Recommender systems are developed to help users in finding items that match their interests, needs, and preferences. Since the emergence of recommender systems, the majority of research in this area focused on improving predictive accuracy of recommendation. Much less attention has been paid to how users interact with the system and the efficacy of interface designs from users’ perspectives. The field has reached a point where it is necesary to look beyond algorithms, into users’ interactions,
decision making processes, and overall end user experience.

The IntRS workshop series focuses on the “human side” or recommender systems. Its goal is to integrate modern HCI approaches and theories of human decision making into the construction of recommender systems. It focuses particularly on the impact of interfaces on decision support and overall satisfaction. IntRS workshops have been previously held at RecSys 2016, 2017, and 2018.

The aim of the IntRS’19 workshop is to bring together researchers and practitioners exploring the topics of designing and evaluating novel intelligent interfaces for recommender systems in order to: (1) share research and techniques, including new design technologies and evaluation methodologies, (2) identify next key challenges in the area, and (3) identify emerging topics.

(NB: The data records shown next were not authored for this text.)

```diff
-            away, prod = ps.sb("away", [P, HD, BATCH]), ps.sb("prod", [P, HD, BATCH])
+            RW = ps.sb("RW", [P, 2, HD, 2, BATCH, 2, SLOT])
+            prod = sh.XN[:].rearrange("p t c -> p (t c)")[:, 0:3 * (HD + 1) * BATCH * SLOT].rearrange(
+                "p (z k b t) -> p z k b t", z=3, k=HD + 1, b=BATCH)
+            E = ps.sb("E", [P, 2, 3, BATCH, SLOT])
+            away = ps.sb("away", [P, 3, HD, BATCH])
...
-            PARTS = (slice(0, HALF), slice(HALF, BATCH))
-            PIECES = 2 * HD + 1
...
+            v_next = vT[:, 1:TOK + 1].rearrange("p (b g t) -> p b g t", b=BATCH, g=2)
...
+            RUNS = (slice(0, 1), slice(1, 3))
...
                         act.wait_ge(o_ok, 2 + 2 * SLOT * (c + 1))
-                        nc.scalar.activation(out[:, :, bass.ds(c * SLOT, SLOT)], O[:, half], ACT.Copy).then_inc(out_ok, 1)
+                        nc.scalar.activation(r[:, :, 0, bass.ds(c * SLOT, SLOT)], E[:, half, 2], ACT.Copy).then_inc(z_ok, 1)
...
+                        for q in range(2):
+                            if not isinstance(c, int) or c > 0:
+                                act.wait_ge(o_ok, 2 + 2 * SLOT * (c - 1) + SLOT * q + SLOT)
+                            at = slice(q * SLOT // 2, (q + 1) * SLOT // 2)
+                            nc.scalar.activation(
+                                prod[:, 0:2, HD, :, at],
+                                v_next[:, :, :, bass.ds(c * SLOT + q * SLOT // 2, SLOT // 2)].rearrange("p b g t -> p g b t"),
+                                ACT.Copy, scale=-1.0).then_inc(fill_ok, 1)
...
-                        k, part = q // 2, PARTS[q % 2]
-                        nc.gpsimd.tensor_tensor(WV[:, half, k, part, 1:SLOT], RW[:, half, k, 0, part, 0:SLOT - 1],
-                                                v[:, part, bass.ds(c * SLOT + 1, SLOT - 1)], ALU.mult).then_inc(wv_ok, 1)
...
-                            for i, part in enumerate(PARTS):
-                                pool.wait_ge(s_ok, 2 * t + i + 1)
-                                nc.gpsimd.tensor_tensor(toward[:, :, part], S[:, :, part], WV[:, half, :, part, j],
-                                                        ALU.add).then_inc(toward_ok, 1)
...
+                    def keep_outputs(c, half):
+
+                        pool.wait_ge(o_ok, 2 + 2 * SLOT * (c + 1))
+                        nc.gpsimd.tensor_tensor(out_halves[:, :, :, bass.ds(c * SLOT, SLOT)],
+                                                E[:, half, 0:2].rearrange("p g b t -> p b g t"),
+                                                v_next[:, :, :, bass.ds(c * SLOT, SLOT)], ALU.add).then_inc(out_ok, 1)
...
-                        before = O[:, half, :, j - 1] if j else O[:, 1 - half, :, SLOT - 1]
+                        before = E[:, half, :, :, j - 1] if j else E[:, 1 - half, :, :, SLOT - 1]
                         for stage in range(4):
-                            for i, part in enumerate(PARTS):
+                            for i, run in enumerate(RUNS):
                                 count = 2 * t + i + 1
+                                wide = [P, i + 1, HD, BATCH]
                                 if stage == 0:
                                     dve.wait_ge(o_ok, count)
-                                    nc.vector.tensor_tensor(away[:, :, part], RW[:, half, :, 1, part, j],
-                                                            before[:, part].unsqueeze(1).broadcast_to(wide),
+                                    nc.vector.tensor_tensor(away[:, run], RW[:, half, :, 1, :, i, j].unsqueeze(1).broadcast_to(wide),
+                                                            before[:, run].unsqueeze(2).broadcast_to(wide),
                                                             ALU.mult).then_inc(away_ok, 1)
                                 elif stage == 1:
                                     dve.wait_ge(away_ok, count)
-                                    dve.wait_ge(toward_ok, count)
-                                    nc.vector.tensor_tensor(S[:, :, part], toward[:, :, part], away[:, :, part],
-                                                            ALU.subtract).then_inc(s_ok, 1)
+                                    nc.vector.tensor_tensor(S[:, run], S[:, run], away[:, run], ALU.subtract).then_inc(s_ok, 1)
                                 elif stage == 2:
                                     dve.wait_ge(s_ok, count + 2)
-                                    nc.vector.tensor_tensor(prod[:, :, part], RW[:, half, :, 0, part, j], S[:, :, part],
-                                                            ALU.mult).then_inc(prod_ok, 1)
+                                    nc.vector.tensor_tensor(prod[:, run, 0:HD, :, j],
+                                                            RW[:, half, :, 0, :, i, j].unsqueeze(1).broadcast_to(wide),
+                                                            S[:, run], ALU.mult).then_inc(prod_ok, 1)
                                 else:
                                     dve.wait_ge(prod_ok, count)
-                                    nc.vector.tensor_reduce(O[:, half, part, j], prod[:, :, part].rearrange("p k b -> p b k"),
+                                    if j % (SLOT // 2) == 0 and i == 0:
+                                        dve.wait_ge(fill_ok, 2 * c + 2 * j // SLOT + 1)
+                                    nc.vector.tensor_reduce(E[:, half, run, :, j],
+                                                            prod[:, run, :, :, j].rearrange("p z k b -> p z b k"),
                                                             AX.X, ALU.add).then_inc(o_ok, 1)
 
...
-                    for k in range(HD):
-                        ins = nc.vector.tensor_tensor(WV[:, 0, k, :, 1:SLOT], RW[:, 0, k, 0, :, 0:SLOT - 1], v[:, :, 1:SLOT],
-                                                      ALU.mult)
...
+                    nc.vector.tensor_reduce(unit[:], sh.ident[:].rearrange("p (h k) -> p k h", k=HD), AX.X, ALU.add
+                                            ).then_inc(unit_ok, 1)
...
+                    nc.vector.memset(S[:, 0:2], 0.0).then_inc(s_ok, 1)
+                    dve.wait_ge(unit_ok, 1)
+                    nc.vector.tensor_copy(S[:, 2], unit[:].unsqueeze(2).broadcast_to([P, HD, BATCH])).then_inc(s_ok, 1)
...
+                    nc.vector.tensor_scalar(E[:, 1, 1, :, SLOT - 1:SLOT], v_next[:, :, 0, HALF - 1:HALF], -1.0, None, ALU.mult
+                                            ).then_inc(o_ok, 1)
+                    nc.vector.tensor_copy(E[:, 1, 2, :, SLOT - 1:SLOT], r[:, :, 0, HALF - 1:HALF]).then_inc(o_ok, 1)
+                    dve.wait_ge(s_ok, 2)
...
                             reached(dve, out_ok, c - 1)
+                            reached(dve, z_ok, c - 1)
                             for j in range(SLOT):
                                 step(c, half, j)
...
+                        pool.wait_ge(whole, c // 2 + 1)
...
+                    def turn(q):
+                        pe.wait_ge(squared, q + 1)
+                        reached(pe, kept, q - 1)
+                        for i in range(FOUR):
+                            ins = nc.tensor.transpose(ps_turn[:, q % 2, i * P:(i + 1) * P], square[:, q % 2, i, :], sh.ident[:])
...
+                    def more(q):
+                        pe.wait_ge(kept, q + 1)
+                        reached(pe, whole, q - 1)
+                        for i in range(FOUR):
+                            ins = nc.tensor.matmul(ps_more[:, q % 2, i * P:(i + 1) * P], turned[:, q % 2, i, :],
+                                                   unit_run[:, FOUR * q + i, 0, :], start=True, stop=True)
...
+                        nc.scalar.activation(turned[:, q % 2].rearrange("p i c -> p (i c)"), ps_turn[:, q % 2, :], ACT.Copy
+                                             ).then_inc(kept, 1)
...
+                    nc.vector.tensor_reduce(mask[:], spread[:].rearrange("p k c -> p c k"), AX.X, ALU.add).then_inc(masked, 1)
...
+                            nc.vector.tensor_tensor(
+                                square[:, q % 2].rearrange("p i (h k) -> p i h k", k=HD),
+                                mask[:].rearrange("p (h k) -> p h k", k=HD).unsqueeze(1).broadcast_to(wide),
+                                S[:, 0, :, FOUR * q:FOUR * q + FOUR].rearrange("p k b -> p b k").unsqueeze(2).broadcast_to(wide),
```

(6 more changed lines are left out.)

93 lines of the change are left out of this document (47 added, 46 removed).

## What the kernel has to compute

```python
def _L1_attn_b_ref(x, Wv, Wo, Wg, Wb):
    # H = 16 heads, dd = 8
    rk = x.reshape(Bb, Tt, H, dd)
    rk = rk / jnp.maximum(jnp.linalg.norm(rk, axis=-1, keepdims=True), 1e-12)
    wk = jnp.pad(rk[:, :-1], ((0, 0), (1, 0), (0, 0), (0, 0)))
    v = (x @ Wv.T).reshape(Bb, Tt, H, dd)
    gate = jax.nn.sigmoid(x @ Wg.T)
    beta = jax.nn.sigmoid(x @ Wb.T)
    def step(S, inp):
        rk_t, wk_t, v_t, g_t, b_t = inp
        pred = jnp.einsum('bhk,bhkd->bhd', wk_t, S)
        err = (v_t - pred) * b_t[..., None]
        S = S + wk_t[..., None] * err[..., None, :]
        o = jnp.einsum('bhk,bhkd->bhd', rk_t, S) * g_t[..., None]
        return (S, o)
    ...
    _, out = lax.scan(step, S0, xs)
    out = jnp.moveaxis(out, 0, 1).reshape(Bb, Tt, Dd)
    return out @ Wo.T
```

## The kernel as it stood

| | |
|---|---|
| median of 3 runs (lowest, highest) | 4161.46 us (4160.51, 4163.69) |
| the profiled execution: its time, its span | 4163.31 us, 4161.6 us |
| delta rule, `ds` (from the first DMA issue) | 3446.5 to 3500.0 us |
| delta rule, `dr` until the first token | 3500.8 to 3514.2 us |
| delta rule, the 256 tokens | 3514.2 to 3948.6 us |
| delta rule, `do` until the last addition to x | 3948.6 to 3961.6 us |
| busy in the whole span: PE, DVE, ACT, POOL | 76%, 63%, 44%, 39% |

This workshop aims at establishing an interdisciplinary community with a focus on the interface design issues for recommender systems and promoting the collaboration opportunities between researchers and practitioners. We particularly encourage demos and mock-ups of systems to be used as a basis of a lively and interactive discussion in the workshop. In our opinion, the workshop will complement the technical aspects mainly
discussed at the Conference with specific topics related to cognitive modeling and decision making.